# Given records
☆ ☆ ☆ ☆
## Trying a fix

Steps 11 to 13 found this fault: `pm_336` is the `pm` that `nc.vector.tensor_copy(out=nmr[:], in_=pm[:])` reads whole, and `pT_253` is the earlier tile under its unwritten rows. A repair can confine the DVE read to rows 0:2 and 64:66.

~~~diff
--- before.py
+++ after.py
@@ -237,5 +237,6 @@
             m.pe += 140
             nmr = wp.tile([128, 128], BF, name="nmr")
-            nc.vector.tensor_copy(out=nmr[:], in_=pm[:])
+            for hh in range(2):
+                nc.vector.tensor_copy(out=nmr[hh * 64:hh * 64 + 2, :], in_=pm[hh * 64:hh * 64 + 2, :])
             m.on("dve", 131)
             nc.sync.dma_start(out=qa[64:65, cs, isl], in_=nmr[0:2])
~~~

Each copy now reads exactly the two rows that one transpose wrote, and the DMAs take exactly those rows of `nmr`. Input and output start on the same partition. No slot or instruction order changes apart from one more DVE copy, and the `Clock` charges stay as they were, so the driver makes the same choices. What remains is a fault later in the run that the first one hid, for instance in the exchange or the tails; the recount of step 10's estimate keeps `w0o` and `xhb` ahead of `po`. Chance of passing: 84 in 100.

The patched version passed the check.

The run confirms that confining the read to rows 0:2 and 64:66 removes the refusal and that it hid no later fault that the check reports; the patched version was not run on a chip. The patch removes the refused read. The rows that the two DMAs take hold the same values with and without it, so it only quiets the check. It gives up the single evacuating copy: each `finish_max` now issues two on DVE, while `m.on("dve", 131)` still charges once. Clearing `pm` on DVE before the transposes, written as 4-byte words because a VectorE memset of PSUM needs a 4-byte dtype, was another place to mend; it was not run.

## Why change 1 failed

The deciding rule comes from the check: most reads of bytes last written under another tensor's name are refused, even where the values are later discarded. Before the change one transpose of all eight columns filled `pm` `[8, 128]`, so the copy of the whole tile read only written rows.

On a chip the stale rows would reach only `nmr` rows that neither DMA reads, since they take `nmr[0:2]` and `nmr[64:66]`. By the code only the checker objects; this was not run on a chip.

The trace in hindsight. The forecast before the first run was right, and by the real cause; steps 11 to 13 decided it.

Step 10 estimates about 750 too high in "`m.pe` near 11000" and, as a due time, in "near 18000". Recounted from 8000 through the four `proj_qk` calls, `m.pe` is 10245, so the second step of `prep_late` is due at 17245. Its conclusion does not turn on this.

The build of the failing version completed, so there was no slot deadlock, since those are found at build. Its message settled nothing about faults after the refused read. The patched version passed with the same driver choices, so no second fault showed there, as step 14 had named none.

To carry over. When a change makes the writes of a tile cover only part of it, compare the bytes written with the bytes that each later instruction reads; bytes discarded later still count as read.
☆ ☆ ☆ ☆
# Exercise
Give again only the lines starting at the one that contains "The trace in" and running to the end of the data.

# Written solution
The trace in hindsight. The forecast before the first run was right, and by the real cause; steps 11 to 13 decided it.

Step 10 estimates about 750 too high in "`m.pe` near 11000" and, as a due time, in "near 18000". Recounted from 8000 through the four `proj_qk` calls, `m.pe` is 10245, so the second step of `prep_late` is due at 17245. Its conclusion does not turn on this.

The build of the failing version completed, so there was no slot deadlock, since those are found at build. Its message settled nothing about faults after the refused read. The patched version passed with the same driver choices, so no second fault showed there, as step 14 had named none.

To carry over. When a change makes the writes of a tile cover only part of it, compare the bytes written with the bytes that each later instruction reads; bytes discarded later still count as read.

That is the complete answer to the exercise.